_WHAT YOU SHOULD DO_
Search the listing below for the string "soft" and copy every line where it occurs.

_RECORD SET_
-=-=-

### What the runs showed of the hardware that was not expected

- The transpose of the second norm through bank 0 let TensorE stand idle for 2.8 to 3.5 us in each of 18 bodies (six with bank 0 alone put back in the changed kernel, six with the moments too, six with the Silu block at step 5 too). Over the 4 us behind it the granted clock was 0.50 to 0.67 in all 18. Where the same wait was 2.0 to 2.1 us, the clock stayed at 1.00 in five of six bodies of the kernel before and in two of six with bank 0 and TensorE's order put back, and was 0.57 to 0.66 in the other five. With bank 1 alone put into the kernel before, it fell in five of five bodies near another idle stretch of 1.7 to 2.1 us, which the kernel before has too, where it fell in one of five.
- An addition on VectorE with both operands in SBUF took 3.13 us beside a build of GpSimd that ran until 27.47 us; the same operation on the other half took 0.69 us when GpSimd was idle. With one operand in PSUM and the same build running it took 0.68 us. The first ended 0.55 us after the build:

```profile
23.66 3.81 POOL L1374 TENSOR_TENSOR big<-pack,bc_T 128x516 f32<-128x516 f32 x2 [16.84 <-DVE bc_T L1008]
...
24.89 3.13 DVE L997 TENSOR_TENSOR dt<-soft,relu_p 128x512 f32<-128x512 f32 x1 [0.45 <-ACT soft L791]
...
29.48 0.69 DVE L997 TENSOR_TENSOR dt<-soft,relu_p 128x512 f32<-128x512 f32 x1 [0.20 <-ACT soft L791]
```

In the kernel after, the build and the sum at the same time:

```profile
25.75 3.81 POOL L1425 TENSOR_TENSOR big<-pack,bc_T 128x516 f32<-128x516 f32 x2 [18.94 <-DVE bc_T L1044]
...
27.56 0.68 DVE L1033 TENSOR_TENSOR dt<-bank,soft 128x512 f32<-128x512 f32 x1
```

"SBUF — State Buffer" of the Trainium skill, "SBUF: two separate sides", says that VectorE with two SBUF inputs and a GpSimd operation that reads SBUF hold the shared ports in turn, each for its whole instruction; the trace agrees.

-=-=-

_FINISHED TASK_
24.89 3.13 DVE L997 TENSOR_TENSOR dt<-soft,relu_p 128x512 f32<-128x512 f32 x1 [0.45 <-ACT soft L791]
29.48 0.69 DVE L997 TENSOR_TENSOR dt<-soft,relu_p 128x512 f32<-128x512 f32 x1 [0.20 <-ACT soft L791]
27.56 0.68 DVE L1033 TENSOR_TENSOR dt<-bank,soft 128x512 f32<-128x512 f32 x1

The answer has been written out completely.